Recorded data
┄┄┄┄┄┄
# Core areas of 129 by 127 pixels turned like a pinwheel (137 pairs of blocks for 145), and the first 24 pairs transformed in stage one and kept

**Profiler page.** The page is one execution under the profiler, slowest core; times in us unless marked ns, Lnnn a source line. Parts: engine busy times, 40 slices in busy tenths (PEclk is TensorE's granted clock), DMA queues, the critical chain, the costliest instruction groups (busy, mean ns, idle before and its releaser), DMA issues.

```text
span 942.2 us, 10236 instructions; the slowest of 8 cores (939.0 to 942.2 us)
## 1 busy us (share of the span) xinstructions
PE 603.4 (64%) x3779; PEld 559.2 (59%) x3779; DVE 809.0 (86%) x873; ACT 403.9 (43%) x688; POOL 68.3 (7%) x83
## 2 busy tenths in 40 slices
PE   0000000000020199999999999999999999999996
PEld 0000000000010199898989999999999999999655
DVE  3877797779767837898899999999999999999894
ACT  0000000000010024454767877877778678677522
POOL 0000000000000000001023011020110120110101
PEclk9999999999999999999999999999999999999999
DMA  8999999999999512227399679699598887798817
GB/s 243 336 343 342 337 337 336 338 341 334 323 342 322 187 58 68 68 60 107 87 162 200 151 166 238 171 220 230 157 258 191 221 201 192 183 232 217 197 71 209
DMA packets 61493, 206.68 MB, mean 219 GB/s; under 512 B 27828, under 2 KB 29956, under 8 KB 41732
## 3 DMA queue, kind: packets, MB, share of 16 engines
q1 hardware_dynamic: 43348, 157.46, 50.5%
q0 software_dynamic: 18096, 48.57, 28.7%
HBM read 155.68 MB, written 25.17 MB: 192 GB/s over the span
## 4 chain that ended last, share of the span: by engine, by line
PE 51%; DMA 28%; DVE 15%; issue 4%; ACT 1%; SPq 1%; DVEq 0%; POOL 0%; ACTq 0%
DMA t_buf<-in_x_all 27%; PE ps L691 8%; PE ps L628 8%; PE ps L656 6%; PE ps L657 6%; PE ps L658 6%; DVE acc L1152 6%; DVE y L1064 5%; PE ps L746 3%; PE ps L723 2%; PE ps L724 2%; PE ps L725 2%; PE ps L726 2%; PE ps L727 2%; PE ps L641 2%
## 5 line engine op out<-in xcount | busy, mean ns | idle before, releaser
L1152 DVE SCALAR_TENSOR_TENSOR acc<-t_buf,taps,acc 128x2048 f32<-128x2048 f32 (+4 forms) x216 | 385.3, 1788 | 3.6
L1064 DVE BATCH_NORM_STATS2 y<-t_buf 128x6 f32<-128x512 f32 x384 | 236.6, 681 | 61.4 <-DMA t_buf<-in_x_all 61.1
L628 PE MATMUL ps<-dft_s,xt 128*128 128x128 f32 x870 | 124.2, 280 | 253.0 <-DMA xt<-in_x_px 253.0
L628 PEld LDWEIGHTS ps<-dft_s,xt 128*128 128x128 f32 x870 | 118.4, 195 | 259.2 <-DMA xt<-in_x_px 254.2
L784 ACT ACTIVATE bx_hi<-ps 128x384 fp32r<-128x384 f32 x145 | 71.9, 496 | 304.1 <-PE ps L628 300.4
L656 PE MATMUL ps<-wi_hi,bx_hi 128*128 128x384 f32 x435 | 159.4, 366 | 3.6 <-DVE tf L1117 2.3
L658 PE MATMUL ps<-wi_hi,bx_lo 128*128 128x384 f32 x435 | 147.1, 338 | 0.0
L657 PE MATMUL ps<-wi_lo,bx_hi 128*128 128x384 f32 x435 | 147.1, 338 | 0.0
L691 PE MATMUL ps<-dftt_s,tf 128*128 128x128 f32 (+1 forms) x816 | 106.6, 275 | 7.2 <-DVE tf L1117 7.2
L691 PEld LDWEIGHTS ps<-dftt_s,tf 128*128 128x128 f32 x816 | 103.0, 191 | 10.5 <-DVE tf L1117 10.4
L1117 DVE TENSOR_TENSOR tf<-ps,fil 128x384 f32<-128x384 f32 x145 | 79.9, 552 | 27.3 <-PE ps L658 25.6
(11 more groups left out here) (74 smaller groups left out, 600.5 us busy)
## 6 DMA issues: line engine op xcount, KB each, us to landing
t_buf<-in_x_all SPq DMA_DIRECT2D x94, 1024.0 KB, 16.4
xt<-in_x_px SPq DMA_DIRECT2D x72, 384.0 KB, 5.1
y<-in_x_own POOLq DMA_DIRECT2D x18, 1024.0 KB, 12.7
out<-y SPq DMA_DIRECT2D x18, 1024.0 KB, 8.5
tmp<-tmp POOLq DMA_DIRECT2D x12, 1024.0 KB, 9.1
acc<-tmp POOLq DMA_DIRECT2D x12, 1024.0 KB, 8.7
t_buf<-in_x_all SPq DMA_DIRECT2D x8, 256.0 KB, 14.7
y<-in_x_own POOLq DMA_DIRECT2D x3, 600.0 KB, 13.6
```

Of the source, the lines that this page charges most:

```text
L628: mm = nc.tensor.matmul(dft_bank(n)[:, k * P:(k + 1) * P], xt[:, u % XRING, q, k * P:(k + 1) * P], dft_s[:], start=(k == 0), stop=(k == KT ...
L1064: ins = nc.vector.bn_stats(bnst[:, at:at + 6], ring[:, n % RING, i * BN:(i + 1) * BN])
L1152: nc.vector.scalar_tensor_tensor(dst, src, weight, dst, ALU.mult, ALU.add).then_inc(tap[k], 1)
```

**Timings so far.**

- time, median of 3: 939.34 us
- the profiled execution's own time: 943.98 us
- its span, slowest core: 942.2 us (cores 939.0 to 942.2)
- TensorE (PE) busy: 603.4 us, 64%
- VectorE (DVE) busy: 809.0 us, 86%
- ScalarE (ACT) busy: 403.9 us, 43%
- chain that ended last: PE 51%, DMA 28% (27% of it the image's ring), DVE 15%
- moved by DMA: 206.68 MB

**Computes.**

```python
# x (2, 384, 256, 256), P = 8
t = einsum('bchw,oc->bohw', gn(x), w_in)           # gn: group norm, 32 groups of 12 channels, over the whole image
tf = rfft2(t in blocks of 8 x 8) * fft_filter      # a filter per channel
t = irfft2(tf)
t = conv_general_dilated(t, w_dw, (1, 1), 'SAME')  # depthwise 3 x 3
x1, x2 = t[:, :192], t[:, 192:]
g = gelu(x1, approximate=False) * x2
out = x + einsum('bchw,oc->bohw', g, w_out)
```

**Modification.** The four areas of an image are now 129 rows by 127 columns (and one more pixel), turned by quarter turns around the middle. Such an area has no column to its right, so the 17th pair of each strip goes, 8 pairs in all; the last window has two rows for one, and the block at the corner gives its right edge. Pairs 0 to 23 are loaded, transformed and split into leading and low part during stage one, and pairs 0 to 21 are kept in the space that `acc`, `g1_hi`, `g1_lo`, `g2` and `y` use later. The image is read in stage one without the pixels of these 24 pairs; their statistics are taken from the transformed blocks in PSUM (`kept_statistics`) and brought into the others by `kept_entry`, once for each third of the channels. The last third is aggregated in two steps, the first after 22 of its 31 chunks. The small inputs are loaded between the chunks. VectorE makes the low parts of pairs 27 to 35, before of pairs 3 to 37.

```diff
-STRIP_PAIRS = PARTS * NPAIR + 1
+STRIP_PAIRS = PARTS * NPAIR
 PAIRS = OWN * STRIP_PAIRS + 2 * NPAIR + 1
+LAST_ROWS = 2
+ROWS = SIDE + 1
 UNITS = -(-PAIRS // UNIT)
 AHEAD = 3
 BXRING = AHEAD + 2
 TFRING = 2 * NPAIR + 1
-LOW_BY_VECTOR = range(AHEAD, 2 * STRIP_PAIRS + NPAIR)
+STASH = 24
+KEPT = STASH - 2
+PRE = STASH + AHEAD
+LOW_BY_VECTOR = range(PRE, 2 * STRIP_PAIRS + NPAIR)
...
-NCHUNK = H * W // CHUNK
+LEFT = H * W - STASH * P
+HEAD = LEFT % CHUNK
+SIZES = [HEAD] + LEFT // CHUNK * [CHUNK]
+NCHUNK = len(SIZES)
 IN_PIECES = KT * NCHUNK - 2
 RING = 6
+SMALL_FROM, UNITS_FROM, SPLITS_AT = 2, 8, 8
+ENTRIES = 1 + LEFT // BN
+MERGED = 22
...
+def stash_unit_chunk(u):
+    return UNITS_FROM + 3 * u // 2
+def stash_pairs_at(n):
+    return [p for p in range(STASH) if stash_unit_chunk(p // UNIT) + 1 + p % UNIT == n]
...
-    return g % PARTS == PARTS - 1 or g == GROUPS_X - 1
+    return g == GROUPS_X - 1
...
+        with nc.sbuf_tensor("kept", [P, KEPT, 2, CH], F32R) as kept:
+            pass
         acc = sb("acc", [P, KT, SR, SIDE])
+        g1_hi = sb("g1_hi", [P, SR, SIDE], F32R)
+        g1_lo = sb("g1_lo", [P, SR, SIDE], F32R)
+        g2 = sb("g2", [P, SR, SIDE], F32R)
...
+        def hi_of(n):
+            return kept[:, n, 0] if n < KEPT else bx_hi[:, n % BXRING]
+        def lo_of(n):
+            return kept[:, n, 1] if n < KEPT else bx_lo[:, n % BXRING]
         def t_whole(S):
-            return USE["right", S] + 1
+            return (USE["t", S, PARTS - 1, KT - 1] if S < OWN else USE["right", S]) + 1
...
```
┄┄┄┄┄┄
* **Directions**: Wherever the string "page" occurs in the entries, copy that whole line.

* **Answer to this task**:
**Profiler page.** The page is one execution under the profiler, slowest core; times in us unless marked ns, Lnnn a source line. Parts: engine busy times, 40 slices in busy tenths (PEclk is TensorE's granted clock), DMA queues, the critical chain, the costliest instruction groups (busy, mean ns, idle before and its releaser), DMA issues.
Of the source, the lines that this page charges most:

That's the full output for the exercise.